Council envisions elite bedroom community, business park in Baldwin City’s future
At the conclusion of their second visioning workshop Tuesday, Baldwin City Council members foresaw the city of the near future being the best bedroom community possible and one that has a new business park.
The council had its first visioning workshop last month at a Valley Falls retreat with the help of John Devine, a former Salina City Council member who now works as a facilitator and economic development consultant. The effort continued Monday with a 90-minute workshop before the council’s regular meeting.
In an attempt to learn what council members wanted for Baldwin City, Devine asked them to envision the city in 2020 and consider what needed to be in place to move toward that vision.
The need for a new business park dominated Monday’s discussion. It was needed, council members said, to expand the city’s tax base, increase stability of the local economy, add new rooftops and retain businesses and young hometown professionals.
With the advantages so obvious, Councilwoman Bonnie Plumberg wondered why the council hadn’t done more to make a new business park happen after receiving a May 2011 report from BG Consultants, Inc.

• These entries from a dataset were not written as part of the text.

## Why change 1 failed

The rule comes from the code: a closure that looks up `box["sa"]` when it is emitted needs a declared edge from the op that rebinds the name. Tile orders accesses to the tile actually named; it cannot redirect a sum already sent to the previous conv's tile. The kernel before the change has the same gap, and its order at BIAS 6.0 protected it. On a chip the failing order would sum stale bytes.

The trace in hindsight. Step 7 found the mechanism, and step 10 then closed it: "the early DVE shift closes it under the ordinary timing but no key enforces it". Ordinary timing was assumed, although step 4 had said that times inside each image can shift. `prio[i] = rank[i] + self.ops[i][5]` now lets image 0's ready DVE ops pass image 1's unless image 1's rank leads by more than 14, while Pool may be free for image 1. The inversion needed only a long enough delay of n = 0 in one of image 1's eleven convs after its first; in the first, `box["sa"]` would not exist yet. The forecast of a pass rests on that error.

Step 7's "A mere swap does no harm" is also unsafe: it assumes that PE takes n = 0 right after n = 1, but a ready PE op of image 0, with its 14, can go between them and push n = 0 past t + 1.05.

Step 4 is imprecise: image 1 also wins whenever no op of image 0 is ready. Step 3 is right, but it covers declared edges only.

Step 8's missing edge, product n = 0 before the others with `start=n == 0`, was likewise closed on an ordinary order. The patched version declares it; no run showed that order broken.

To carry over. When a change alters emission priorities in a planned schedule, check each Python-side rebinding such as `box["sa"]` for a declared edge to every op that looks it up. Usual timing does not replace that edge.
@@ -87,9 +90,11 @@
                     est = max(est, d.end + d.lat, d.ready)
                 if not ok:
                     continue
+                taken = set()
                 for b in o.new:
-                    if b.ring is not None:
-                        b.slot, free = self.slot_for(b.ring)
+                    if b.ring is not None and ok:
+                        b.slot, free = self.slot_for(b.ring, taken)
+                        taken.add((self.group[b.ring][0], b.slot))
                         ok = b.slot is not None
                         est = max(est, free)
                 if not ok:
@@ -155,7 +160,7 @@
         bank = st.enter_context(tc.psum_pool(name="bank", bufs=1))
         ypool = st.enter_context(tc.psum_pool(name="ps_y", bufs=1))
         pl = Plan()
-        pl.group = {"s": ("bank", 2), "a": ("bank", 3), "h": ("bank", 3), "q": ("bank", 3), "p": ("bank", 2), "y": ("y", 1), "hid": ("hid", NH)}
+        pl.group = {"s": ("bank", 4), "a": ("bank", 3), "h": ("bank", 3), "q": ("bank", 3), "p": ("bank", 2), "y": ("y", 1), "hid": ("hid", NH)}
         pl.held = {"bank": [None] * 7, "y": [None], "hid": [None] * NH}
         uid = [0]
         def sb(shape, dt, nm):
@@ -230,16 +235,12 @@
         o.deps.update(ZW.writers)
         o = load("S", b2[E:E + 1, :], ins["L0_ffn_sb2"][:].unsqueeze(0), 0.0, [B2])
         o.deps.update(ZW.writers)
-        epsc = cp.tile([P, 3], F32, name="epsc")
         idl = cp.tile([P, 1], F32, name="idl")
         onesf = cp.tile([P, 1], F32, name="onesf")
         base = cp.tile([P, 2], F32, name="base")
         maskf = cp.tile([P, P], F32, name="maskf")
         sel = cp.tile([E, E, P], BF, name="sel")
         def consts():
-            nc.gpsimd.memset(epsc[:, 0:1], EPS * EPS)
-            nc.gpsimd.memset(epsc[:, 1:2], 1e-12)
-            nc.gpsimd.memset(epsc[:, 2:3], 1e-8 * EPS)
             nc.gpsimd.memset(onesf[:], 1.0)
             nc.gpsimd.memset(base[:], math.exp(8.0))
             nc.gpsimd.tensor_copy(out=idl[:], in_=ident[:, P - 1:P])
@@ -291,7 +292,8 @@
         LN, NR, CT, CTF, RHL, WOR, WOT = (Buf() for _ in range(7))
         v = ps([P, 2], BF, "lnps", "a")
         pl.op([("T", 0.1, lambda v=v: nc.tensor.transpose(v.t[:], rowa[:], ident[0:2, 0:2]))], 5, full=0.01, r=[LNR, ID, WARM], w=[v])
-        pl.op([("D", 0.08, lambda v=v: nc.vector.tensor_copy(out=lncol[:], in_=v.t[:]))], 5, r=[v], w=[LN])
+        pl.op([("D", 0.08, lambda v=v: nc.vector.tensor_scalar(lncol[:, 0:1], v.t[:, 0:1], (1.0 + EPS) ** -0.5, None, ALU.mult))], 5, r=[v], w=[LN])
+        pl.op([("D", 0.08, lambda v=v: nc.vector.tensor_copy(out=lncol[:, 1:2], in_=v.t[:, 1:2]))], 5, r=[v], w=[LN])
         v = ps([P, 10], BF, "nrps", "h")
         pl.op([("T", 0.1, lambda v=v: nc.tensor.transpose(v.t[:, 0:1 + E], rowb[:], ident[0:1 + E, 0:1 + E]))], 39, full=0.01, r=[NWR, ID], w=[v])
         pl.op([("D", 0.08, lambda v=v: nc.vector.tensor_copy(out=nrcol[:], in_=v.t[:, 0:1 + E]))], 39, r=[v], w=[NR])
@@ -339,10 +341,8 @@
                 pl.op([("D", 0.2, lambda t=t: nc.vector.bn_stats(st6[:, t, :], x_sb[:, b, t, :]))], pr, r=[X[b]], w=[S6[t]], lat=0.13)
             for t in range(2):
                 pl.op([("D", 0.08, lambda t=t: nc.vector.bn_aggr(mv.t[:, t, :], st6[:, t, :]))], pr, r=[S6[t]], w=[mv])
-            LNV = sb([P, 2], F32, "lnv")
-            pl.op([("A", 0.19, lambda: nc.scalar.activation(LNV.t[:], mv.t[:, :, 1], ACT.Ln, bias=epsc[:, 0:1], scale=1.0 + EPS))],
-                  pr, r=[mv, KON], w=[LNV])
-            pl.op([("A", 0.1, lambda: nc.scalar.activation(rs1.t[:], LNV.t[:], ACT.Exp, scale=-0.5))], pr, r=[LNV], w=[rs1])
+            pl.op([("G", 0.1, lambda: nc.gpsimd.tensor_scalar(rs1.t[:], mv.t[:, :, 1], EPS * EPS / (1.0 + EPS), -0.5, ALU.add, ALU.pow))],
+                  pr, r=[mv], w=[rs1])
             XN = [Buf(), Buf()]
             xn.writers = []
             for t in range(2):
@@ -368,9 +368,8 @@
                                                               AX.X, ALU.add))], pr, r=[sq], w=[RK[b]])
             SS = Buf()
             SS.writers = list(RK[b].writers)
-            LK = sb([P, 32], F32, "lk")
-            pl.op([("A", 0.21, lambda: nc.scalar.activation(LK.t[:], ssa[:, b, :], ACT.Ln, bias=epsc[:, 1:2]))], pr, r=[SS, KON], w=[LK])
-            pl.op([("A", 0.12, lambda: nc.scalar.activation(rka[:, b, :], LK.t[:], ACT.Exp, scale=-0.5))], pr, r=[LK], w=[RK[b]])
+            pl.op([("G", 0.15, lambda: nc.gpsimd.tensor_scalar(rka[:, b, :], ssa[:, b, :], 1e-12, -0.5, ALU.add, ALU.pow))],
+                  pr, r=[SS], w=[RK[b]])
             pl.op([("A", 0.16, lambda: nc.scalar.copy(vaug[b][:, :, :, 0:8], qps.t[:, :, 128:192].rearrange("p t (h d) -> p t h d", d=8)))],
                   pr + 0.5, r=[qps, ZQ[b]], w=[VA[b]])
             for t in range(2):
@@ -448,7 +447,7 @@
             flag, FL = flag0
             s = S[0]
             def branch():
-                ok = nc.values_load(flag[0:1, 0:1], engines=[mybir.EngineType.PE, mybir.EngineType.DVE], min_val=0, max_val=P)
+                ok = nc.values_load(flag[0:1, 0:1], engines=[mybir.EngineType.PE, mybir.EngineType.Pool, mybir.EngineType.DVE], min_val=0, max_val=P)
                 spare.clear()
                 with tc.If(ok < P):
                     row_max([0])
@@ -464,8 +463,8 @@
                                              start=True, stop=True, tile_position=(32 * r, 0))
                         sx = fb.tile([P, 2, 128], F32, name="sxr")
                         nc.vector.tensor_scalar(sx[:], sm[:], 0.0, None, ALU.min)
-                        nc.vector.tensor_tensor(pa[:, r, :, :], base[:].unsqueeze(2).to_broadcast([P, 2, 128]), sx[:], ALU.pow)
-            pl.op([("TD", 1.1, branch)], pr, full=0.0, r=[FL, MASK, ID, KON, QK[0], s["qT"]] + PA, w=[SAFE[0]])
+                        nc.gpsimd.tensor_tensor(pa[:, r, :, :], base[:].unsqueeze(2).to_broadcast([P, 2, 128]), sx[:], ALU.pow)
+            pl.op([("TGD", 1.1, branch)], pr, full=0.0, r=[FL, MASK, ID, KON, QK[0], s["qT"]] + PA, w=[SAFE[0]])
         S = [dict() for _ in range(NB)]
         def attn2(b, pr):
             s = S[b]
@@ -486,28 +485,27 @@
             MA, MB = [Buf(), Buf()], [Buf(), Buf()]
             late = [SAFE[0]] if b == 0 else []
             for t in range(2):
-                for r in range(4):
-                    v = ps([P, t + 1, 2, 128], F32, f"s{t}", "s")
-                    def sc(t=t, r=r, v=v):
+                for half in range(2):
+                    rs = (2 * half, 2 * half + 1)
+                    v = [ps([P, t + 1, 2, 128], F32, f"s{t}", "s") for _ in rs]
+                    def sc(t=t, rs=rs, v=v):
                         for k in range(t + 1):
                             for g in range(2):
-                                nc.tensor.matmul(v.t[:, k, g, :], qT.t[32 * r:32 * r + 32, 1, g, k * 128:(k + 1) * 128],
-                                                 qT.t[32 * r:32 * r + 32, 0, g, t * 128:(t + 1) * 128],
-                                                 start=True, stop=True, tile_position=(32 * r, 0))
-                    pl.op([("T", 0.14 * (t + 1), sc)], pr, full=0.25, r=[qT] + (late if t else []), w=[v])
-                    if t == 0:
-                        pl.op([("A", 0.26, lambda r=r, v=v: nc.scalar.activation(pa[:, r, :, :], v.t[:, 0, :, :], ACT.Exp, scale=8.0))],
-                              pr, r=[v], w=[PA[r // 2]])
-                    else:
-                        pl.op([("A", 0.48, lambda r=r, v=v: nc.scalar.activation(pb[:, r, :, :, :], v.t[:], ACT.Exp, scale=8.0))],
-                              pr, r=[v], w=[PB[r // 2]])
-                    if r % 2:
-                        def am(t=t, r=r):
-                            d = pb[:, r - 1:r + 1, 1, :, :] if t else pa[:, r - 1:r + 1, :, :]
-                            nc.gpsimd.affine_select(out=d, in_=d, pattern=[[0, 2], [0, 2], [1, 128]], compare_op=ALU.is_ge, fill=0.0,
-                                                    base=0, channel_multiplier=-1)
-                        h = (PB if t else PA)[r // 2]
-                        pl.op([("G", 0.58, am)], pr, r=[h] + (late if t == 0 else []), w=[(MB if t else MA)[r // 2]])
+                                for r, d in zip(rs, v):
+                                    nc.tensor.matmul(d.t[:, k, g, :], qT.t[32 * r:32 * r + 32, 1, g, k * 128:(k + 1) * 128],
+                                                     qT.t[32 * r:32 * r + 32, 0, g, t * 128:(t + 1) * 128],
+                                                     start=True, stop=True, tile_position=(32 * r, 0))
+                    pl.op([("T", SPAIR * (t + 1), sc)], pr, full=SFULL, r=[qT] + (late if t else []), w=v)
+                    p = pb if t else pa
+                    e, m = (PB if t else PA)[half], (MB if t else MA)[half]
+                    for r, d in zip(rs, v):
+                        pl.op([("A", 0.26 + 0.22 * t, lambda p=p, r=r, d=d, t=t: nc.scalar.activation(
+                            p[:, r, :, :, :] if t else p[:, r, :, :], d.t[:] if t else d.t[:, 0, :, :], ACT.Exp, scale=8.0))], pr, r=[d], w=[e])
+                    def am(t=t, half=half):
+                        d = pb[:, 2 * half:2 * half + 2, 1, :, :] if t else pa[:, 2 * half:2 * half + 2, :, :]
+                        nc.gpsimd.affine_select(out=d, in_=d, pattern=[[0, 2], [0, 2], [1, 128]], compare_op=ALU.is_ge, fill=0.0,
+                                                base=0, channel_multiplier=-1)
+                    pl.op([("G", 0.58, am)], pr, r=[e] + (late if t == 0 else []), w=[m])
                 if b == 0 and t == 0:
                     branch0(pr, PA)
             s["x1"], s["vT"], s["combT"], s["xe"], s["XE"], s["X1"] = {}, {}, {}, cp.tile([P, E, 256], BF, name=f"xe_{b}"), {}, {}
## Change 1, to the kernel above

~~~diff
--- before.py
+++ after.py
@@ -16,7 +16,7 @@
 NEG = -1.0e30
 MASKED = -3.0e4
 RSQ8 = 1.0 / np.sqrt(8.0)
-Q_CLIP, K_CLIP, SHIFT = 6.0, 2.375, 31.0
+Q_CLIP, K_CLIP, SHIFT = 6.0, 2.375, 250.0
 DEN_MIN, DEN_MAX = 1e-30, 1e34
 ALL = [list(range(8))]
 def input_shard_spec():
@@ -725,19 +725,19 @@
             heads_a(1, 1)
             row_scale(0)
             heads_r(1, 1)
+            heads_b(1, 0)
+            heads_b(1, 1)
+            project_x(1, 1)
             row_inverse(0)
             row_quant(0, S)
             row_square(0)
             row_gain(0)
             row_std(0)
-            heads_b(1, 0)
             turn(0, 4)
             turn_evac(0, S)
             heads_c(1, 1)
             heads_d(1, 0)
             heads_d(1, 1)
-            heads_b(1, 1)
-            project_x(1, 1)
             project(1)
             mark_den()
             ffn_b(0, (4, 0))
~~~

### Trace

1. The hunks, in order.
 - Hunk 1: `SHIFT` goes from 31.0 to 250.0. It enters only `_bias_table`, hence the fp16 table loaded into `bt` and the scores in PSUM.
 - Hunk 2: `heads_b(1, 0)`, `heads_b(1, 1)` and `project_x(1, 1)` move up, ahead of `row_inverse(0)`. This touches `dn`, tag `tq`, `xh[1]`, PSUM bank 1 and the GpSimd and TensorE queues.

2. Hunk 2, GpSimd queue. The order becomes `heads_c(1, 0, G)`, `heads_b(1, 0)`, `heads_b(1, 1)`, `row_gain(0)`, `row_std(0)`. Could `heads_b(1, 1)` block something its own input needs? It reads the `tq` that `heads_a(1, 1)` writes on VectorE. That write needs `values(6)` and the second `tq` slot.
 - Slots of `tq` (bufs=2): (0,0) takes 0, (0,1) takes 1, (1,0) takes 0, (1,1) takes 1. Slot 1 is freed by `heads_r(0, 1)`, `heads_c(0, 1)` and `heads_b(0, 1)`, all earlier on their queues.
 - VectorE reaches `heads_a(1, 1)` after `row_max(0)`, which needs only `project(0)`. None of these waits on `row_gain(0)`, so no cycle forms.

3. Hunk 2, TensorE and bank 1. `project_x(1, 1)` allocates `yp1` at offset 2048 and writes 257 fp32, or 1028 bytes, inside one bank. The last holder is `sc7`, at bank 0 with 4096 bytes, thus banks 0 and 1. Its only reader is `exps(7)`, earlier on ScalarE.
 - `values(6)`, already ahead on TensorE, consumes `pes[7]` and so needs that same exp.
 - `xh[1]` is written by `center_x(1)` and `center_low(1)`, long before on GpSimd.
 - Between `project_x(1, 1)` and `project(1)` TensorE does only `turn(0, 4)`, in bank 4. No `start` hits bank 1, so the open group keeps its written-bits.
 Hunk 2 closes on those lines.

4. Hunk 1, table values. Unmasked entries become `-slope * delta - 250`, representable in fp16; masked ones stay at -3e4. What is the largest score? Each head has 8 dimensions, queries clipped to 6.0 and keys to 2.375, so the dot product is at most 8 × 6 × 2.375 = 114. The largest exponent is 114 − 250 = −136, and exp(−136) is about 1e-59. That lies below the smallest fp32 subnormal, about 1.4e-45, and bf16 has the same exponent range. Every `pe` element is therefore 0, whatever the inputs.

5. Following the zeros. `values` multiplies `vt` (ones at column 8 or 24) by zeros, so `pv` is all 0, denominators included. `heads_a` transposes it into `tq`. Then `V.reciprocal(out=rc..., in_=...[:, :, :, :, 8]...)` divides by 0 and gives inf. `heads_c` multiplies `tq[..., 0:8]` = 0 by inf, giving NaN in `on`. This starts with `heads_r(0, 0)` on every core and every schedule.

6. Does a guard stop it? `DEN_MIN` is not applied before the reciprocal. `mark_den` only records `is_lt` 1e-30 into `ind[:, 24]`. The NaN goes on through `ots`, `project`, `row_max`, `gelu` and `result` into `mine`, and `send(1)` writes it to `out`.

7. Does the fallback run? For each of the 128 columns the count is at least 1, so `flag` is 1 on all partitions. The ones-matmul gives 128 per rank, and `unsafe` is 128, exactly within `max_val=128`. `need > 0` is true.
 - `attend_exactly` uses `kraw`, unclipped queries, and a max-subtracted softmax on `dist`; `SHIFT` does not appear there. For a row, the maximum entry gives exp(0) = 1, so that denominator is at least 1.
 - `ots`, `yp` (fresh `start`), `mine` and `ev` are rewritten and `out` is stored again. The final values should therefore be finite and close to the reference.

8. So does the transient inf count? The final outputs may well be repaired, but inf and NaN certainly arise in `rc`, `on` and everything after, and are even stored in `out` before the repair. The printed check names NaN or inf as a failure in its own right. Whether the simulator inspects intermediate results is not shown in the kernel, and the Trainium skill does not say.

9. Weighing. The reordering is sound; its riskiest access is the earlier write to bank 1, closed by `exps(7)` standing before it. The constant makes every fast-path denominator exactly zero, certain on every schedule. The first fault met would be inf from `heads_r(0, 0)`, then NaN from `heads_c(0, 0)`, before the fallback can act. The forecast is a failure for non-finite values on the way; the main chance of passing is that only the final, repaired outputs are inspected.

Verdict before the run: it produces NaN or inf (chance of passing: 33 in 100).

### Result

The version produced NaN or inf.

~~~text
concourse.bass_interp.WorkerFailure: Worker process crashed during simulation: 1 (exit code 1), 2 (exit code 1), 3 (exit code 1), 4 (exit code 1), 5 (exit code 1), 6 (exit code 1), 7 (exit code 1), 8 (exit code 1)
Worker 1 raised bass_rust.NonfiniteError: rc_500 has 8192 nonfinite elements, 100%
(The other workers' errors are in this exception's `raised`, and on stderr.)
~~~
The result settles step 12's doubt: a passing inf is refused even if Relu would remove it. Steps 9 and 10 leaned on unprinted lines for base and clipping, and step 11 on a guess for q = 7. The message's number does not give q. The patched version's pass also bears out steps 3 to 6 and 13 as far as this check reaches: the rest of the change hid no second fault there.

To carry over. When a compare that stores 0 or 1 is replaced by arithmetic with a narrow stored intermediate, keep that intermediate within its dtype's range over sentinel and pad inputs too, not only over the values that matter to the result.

A partnership with Douglas County was essential to making progress, Plumberg said. She wondered if the county’s past expressed willingness to partner on a project was still there despite the city’s lack of progress.
The BG Consultants report identified two possible sites for a new business park: The 40.2-acre Rockers parcel north of U.S. Highway 56 at the High Street intersection and the 46.1-acre Barrett parcel north of U.S. 56 north of the Heritage Addition. The study estimated the cost of bringing infrastructure to the Rockers property at $950,000 and $790,000 to the Barrett parcel.
Devine and Baldwin City Administrator Chris Lowe cautioned there were risks with moving forward without doing the proper groundwork. If the kinds of businesses that would be interested in the park were not known, the city — which would not have a full-time position dedicated to marketing the park — could spend millions to purchase land and extend utilities and infrastructure to a new park only to see it sit empty, Lowe said.
The city administrator also cautioned the current competitive environment has cities giving new businesses 100 percent property tax abatements for years. He said the council couldn’t expect a business park to provide an immediate, direct bump to the city’s property valuation. Benefits to city revenues would come from sales taxes and from new homes employees built in the community, he said.
Devine said the council could make progress on the park through a step-by-step process, which included:
• A marketing study centering on the kinds of tenants a park could realistically hope to attract to Baldwin City and identifying competition in the region.
• A comprehensive study of the cost to buy land and extend infrastructure to the site.
• An incentive plan, which would consider such things as property tax abatements, utility rate breaks and free land.
• A feasibility study of a park’s benefits.
Devine added there were ways other than manufacturing in which Baldwin City could be successful through marketing and investing resources. They were:
• A bedroom community, which attracted new residents for its high quality of life.
• A tourism destination community taking advantage of the area’s history.
• An arts and cultural center.
• A retail center.
Although it was agreed the community’s already strong historical and cultural activities offered opportunities, it was the consensus Baldwin City was best defined as a bedroom community.
“I guess what we can sell is a small-town lifestyle,” Lowe said. “We can sell small-town living, but we have to do it in a very high level.”
To do that would require first-class facilities, which brought discussion back to enhancing revenue. Councilman Shane Starkey said that meant attracting new companies with a business park despite the need to provide incentives.
“If we don’t have anything to give away, we give away opportunities,” he said.
The council will discuss the park again at its next visioning work session, scheduled for July 16.